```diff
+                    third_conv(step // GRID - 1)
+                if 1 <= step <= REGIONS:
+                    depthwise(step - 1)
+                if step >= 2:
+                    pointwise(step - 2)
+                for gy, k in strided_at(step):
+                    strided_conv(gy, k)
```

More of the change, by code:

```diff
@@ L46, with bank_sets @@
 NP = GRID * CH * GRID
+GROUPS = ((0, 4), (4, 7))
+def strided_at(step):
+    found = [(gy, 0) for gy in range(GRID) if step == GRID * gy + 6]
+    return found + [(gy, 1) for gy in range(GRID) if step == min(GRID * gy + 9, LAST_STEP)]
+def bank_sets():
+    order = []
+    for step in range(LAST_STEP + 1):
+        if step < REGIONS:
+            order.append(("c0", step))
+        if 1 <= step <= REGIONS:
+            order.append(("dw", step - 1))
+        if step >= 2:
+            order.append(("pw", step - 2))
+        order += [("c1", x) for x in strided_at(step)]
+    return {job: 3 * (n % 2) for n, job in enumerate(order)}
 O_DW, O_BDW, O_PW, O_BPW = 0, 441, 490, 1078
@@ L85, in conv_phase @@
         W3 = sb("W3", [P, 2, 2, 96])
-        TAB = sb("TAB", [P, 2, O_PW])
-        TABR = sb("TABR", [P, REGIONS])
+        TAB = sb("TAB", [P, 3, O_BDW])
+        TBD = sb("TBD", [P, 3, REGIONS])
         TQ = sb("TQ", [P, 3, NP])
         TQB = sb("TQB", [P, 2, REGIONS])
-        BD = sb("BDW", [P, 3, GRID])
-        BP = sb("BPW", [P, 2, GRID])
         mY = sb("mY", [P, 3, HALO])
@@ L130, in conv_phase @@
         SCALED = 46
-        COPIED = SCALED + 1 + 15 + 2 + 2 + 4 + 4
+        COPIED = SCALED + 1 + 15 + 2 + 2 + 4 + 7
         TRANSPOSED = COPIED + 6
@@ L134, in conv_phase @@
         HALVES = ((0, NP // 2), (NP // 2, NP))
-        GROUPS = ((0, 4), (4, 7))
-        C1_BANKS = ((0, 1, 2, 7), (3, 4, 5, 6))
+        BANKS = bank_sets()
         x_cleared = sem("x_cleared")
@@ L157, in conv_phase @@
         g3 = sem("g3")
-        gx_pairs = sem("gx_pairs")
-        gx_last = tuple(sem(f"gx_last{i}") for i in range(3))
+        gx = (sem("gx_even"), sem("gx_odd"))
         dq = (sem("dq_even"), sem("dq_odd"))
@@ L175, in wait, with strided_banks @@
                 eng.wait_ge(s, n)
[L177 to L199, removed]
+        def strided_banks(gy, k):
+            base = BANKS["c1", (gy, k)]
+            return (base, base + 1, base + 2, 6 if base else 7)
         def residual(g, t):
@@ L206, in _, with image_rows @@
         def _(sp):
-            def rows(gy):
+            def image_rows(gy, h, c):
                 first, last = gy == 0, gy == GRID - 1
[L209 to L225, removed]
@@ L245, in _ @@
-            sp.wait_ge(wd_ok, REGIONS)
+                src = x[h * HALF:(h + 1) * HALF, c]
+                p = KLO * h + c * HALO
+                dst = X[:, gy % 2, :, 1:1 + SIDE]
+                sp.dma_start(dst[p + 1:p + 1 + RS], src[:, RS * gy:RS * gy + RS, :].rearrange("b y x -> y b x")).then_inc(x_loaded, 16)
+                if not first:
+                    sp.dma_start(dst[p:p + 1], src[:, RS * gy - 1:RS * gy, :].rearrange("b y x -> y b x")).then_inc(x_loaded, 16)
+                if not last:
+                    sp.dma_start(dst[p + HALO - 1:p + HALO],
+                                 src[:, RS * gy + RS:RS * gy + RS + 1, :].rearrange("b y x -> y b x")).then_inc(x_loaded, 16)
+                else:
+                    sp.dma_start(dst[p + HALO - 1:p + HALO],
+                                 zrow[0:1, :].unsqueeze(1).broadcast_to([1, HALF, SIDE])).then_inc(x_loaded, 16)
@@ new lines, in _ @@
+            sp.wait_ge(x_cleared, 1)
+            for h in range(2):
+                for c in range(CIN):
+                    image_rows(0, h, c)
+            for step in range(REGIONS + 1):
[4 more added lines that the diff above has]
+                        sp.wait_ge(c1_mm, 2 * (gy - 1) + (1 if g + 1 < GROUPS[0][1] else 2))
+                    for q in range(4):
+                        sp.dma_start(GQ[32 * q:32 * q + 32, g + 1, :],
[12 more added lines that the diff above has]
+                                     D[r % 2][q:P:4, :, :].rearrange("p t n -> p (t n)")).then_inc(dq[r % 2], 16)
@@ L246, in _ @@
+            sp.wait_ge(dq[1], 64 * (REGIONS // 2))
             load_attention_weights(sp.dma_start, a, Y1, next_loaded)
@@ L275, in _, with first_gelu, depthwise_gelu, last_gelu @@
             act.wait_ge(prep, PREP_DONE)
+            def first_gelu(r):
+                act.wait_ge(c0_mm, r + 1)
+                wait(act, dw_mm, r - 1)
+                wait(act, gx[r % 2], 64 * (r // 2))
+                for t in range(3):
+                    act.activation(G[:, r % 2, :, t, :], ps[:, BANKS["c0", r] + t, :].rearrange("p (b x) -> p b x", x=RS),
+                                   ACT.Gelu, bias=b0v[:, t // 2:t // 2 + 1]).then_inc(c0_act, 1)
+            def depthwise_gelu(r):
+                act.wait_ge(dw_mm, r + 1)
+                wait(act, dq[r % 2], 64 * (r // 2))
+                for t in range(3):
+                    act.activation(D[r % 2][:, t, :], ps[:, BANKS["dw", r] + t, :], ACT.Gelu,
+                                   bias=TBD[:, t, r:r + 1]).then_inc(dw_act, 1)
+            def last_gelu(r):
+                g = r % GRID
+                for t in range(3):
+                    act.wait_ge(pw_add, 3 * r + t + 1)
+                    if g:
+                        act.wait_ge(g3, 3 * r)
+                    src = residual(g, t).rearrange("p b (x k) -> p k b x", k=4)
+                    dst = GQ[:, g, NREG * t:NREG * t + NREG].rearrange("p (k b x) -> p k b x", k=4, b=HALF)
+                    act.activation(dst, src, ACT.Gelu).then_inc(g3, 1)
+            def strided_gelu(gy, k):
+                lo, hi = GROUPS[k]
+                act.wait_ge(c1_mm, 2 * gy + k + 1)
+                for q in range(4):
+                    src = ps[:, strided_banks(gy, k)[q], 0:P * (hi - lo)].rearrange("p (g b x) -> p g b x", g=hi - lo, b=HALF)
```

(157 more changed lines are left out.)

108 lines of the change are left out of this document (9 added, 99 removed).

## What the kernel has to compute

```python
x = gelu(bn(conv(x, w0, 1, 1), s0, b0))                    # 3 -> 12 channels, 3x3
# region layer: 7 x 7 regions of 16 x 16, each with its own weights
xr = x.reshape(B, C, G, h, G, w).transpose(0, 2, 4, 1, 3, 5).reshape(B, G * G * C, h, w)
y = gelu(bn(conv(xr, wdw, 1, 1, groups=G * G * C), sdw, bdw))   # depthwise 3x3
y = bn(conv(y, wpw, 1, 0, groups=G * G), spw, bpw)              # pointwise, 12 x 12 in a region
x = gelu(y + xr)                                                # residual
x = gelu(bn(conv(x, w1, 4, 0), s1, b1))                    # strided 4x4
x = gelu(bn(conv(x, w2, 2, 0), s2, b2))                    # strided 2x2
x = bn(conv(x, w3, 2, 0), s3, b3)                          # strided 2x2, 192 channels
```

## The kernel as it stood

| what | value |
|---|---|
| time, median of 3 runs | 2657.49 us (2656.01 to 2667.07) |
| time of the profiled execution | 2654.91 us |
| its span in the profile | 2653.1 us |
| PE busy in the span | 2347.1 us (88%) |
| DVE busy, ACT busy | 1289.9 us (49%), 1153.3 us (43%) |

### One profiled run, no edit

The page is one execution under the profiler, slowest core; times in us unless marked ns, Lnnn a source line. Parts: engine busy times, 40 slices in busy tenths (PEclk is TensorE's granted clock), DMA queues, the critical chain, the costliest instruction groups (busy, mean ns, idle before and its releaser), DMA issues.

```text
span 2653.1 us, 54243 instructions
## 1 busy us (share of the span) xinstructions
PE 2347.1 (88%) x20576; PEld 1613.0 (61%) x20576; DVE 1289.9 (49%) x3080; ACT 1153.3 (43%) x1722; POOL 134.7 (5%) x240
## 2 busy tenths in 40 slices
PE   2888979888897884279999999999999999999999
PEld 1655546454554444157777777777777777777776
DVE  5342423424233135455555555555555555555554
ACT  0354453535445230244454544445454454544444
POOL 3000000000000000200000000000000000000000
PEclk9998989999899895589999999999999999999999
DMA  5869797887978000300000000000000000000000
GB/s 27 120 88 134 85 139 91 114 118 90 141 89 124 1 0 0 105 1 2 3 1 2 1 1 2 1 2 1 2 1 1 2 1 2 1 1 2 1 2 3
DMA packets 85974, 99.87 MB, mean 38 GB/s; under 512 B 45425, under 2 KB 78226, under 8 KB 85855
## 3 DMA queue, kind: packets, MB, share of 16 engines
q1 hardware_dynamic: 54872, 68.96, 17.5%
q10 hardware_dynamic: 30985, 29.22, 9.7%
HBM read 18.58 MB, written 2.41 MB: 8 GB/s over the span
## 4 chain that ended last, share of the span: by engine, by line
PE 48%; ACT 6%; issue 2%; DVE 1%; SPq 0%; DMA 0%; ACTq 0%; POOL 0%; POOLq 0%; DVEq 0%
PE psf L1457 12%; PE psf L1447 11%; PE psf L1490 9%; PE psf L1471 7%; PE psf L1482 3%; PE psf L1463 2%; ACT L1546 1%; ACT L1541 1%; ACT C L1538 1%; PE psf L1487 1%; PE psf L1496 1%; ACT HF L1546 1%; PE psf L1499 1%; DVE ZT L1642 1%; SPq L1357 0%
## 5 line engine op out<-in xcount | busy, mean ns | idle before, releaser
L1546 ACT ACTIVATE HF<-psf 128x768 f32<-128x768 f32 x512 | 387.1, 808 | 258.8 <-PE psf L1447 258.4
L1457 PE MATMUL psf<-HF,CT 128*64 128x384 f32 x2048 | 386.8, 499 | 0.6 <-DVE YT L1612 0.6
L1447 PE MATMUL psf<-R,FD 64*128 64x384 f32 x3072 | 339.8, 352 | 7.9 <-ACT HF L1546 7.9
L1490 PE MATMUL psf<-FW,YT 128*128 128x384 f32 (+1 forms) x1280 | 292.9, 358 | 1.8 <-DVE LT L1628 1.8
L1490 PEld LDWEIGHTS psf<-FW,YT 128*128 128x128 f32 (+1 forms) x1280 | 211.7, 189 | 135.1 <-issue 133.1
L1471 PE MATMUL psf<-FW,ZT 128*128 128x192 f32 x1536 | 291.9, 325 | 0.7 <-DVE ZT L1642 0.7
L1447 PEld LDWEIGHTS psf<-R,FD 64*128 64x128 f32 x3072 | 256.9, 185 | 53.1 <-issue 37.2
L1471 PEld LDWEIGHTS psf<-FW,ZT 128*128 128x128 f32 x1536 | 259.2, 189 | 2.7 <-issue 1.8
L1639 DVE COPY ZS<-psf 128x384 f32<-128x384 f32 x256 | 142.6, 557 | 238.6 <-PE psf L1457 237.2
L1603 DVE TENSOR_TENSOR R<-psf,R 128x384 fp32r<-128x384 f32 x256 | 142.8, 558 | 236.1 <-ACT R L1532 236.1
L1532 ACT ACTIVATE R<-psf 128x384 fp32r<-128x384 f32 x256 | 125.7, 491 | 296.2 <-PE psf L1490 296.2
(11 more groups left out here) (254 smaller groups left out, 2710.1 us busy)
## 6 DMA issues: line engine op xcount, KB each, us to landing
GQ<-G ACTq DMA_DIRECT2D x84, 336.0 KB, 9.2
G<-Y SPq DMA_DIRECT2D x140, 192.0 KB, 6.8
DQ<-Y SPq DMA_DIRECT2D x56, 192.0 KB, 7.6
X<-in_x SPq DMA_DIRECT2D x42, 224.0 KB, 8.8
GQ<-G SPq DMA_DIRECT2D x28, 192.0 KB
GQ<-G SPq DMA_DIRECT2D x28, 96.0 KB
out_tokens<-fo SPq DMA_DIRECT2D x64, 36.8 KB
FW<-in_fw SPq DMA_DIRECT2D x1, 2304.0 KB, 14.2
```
..............................
**PROBLEM DETAILS:** Take every line above that includes "HALO" and list it.

**TASK RESULT:**
         mY = sb("mY", [P, 3, HALO])
+                p = KLO * h + c * HALO
+                    sp.dma_start(dst[p + HALO - 1:p + HALO],
+                    sp.dma_start(dst[p + HALO - 1:p + HALO],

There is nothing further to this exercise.